WHAT THE TASK ASKS —
Work out how many lines in the following entries contain the string "than", and write only that number.

Stored items —
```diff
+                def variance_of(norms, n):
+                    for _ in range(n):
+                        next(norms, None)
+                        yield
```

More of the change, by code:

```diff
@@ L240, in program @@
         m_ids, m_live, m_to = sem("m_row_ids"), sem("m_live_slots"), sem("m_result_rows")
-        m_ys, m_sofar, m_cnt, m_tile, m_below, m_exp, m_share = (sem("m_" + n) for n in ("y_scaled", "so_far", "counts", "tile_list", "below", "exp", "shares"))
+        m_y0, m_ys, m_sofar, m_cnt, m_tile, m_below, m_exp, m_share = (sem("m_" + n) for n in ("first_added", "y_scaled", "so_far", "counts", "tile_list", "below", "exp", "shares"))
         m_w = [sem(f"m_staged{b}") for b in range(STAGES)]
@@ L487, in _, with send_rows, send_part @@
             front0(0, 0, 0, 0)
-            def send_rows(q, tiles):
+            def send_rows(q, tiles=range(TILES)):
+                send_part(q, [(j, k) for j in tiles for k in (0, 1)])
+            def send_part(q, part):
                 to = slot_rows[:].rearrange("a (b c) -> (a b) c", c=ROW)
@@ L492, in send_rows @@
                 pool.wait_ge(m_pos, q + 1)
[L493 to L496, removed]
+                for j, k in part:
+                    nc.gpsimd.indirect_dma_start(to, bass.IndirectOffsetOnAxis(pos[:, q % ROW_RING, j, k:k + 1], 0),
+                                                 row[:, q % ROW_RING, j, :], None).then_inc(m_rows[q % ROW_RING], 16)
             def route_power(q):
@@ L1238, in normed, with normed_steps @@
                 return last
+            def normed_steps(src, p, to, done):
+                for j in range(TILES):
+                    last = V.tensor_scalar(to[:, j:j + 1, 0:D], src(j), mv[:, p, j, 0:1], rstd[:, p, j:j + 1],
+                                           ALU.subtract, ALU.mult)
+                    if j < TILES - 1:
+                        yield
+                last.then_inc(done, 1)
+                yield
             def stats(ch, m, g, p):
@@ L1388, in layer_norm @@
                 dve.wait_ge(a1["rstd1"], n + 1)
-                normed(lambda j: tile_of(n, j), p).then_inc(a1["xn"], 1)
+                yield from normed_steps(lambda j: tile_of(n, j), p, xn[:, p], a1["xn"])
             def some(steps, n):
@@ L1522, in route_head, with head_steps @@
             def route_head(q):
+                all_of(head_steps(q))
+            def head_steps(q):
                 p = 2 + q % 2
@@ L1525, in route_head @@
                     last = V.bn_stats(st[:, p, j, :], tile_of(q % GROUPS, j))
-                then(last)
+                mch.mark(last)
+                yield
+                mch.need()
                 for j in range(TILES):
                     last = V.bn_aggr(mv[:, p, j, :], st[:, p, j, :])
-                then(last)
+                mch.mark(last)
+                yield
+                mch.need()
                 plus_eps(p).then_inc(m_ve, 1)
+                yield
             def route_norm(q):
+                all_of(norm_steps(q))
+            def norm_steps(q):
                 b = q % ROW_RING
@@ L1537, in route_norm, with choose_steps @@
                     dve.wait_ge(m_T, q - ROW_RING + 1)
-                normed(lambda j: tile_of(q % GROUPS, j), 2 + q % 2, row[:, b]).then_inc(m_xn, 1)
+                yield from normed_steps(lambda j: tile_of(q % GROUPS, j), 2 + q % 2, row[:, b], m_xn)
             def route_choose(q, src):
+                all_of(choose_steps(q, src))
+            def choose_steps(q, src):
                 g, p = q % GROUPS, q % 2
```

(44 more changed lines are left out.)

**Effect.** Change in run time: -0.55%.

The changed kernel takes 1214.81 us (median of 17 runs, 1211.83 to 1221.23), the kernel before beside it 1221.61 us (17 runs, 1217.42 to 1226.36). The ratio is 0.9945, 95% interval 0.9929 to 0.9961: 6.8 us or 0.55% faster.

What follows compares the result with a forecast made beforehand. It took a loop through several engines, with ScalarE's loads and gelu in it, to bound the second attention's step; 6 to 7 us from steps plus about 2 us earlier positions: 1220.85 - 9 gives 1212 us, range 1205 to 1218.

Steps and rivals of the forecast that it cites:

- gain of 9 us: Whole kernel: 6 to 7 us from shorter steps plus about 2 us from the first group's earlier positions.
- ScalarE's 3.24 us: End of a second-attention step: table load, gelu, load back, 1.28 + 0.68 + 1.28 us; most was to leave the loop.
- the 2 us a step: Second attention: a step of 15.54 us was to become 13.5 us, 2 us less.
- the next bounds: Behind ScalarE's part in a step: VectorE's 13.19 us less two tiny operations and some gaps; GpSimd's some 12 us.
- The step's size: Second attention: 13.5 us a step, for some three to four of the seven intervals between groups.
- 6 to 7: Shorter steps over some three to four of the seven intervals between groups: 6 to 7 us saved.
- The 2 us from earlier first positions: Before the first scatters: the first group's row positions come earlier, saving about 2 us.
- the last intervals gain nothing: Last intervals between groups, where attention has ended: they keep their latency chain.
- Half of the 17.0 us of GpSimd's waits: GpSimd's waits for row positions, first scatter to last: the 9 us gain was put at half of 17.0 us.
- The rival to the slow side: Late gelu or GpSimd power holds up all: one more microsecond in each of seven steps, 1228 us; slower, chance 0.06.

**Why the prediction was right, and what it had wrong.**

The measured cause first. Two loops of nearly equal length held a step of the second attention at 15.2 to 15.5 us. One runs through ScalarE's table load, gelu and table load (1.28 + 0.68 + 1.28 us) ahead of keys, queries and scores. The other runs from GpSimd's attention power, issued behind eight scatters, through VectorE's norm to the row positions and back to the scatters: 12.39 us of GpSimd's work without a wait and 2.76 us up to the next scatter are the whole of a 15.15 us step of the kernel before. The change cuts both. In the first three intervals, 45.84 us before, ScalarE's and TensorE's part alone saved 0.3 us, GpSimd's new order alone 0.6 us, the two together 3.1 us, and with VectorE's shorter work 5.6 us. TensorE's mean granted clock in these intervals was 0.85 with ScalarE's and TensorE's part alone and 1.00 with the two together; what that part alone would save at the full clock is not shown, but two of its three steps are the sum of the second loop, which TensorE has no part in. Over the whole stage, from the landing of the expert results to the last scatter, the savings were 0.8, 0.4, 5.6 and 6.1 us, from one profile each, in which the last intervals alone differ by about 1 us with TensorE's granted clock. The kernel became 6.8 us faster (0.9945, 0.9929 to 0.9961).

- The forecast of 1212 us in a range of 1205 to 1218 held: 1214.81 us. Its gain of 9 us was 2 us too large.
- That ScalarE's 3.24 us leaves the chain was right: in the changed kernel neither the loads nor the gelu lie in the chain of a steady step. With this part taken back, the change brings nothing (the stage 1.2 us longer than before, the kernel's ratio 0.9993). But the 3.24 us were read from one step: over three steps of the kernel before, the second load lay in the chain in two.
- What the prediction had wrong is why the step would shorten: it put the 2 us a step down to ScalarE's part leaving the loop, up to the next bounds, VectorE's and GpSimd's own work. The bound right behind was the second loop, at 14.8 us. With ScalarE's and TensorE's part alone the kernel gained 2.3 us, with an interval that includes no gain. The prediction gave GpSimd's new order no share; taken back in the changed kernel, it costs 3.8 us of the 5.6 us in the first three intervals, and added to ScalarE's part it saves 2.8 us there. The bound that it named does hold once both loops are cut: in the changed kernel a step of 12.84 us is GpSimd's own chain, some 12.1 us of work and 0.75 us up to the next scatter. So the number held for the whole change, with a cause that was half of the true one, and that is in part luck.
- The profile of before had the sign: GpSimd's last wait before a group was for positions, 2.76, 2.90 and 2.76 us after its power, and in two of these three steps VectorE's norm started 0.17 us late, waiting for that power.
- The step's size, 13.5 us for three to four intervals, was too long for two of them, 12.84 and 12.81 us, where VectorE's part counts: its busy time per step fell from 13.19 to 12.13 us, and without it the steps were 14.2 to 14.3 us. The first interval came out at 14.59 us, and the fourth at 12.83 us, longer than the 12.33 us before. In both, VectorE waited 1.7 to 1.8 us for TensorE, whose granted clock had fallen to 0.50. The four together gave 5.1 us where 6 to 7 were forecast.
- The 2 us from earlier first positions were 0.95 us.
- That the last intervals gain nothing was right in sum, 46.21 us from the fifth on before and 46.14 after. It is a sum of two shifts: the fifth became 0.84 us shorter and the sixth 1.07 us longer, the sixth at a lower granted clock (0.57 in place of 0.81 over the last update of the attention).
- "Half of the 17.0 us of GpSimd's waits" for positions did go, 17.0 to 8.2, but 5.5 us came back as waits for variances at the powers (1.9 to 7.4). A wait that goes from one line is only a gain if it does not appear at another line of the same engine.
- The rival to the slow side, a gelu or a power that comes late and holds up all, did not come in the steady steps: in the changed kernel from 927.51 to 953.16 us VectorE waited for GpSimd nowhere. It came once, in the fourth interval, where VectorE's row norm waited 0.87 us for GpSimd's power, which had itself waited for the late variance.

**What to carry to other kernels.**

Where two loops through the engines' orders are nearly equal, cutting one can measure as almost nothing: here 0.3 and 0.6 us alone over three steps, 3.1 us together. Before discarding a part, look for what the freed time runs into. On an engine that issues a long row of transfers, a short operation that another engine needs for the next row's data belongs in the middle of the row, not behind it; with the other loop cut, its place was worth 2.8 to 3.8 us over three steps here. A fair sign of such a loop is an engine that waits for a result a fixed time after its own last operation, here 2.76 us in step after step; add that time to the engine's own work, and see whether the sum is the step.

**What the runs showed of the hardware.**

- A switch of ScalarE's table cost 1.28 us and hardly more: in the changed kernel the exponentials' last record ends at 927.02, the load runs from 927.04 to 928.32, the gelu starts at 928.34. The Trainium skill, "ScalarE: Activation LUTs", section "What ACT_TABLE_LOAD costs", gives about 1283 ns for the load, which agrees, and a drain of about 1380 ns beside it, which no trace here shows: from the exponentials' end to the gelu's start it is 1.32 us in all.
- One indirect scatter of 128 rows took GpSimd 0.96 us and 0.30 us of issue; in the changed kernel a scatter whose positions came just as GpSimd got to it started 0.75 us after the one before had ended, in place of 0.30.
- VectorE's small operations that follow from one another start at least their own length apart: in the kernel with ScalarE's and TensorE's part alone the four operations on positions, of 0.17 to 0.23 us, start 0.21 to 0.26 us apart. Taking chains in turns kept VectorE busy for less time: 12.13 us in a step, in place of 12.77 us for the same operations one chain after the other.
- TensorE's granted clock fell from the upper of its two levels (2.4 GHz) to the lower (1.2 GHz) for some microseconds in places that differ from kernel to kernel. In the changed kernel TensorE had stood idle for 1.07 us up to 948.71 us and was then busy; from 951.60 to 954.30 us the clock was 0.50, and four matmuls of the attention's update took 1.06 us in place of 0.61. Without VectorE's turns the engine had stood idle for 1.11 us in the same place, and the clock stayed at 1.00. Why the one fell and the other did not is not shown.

RESPONSE TO THIS TASK —
2